How do I manage request queues in Crawlee?

Request queues are a fundamental component of Crawlee's architecture, enabling efficient management of URLs to be crawled. Understanding how to properly manage request queues is essential for building scalable and reliable web scrapers. This guide covers everything from basic queue operations to advanced patterns for handling complex scraping scenarios.

What is a Request Queue in Crawlee?

A request queue in Crawlee is a data structure that stores and manages URLs (requests) to be processed by your crawler. It handles deduplication, persistence, and provides methods for adding, retrieving, and marking requests as processed. Crawlee automatically manages the queue lifecycle, ensuring that each URL is processed only once and handling retries for failed requests.
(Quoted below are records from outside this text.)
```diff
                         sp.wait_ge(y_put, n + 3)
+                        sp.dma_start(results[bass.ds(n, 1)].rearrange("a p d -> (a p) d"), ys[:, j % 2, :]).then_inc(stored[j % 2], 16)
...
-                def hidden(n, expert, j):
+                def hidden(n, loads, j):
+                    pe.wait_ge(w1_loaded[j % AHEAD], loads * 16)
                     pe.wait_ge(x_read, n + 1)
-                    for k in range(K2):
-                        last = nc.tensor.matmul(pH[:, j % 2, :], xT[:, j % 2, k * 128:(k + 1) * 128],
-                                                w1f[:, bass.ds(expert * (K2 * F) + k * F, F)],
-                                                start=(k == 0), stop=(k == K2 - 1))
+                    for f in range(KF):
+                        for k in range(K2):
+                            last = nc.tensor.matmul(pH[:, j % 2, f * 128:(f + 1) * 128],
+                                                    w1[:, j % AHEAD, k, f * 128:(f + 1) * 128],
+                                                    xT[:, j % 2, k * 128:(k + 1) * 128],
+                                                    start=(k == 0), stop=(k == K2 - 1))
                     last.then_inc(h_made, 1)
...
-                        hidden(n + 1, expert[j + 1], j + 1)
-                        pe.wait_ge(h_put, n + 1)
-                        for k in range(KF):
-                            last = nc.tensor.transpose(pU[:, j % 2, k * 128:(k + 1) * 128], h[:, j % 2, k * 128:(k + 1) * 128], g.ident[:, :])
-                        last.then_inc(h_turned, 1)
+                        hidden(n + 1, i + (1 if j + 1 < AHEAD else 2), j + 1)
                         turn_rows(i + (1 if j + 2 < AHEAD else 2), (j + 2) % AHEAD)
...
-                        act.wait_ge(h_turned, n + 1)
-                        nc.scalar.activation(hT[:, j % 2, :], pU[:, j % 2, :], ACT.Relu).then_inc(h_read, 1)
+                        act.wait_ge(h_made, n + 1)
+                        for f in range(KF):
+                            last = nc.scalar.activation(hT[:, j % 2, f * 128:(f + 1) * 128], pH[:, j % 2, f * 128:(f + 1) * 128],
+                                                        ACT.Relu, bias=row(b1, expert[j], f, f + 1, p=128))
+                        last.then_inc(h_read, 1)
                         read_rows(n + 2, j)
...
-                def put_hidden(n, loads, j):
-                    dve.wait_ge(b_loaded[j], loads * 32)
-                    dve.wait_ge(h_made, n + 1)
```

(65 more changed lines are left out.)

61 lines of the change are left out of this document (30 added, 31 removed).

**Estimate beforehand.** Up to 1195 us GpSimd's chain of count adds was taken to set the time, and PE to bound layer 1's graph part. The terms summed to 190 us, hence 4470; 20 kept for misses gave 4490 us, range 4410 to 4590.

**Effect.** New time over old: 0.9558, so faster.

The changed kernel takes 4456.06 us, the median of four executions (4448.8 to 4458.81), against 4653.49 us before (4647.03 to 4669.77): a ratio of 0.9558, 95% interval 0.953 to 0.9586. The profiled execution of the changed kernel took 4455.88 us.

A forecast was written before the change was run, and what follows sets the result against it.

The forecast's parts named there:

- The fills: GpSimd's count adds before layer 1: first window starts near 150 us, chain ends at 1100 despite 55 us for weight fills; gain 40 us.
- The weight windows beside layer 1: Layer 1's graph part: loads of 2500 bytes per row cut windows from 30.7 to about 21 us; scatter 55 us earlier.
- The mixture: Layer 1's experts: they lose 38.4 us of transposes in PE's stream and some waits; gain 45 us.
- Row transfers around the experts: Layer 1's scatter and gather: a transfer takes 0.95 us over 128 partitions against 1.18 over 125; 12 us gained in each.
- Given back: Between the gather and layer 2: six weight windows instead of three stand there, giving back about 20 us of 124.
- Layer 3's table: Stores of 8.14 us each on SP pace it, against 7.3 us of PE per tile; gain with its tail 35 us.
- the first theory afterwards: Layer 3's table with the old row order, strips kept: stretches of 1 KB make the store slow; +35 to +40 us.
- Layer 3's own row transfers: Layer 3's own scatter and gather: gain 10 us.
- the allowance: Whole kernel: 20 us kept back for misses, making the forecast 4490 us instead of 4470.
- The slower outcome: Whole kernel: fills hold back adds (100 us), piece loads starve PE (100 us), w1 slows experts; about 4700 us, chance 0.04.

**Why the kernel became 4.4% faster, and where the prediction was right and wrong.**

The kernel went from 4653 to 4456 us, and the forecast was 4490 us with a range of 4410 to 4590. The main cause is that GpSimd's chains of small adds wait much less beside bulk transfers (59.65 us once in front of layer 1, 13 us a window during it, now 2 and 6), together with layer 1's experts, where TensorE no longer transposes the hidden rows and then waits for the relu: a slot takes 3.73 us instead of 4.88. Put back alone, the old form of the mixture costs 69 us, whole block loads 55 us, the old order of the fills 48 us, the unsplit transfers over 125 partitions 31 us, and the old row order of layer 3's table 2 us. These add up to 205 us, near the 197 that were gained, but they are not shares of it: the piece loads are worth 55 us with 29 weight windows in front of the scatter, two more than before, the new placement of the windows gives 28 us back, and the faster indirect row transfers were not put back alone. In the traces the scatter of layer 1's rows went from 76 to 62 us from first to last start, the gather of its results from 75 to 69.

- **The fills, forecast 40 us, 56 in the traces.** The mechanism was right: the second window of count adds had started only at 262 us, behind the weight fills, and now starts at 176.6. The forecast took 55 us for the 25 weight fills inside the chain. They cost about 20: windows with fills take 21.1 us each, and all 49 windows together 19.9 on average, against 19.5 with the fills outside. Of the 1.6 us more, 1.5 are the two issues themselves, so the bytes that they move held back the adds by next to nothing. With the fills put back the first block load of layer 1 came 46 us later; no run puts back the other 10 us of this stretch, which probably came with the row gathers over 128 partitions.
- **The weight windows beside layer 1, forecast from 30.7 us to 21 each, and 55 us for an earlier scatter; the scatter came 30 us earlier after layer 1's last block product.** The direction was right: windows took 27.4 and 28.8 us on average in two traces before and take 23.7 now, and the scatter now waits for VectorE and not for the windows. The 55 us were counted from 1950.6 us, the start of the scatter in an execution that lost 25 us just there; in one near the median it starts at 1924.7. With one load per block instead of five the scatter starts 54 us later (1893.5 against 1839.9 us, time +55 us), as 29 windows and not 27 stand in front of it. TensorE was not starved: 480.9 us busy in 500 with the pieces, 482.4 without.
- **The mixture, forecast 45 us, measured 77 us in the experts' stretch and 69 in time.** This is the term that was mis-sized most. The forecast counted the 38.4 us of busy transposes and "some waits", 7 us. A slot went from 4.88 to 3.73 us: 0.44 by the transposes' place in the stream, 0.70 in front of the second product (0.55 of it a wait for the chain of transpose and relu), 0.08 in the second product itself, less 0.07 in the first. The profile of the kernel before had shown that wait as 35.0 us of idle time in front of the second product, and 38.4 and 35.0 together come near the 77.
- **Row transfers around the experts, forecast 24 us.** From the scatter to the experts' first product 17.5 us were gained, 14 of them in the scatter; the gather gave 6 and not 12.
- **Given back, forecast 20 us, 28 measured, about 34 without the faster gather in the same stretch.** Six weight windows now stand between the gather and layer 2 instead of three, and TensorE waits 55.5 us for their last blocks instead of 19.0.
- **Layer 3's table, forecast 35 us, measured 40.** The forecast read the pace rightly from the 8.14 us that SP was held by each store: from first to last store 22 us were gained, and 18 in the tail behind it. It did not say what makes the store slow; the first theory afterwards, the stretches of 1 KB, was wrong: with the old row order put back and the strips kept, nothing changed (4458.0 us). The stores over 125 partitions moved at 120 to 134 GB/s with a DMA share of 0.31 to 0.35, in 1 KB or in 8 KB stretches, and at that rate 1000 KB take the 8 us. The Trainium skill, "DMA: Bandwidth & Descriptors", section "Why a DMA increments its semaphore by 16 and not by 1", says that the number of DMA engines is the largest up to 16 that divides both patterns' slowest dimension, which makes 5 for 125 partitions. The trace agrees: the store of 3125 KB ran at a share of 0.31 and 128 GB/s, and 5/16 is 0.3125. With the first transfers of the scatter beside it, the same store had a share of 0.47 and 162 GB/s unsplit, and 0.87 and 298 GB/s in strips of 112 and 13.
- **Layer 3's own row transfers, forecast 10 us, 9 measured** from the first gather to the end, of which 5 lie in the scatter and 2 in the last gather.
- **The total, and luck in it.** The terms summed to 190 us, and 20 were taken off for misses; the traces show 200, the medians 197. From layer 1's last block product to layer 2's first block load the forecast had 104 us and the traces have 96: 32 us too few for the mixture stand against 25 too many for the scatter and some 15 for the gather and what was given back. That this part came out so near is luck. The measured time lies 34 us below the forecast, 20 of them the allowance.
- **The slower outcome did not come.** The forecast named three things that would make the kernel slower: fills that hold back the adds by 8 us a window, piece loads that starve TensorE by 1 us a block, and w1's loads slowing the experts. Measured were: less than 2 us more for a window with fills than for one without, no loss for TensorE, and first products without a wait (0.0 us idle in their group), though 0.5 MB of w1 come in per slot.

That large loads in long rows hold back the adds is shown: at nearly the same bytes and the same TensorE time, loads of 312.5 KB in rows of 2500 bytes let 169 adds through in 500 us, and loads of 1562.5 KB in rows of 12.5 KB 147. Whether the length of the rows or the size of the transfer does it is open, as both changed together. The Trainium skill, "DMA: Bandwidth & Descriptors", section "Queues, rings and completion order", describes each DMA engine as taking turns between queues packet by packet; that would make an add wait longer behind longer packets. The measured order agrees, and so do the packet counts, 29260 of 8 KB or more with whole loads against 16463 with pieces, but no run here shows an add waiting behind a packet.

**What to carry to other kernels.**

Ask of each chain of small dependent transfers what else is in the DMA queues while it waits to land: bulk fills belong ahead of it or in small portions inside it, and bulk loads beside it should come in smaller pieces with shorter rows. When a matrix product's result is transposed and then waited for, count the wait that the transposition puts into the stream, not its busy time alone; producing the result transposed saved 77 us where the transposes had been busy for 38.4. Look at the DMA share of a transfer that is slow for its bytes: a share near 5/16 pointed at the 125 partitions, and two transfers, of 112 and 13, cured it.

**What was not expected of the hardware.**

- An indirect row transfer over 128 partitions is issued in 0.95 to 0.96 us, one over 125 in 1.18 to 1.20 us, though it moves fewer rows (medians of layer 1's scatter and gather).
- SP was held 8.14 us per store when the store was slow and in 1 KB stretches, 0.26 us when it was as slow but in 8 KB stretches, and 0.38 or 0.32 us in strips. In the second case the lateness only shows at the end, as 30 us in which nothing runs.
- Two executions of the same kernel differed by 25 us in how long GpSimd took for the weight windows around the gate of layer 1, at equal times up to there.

The request queue provides several key benefits:

Automatic deduplication: Prevents processing the same URL multiple times
Persistence: Stores requests on disk or in cloud storage for resumable crawls
Prioritization: Allows you to control which requests are processed first
Concurrency management: Coordinates parallel request processing
Retry handling: Automatically retries failed requests with configurable policies

Basic Request Queue Usage

Creating and Adding Requests

Crawlee automatically creates a default request queue when you instantiate a crawler. Here's how to add requests to the queue:

import { PlaywrightCrawler } from 'crawlee';

const crawler = new PlaywrightCrawler({
    async requestHandler({ request, page, enqueueLinks }) {
        console.log(`Processing: ${request.url}`);

        // Add new requests to the queue
        await enqueueLinks({
            selector: 'a[href]',
            strategy: 'same-domain',
        });
    },
});

// Add initial URLs to the queue
await crawler.addRequests([
    'https://example.com',
    'https://example.com/products',
    { url: 'https://example.com/about', label: 'about-page' },
]);

await crawler.run();

Python Implementation

For Python developers using Crawlee for Python:

from crawlee.playwright_crawler import PlaywrightCrawler, PlaywrightCrawlingContext

async def request_handler(context: PlaywrightCrawlingContext) -> None:
    print(f'Processing: {context.request.url}')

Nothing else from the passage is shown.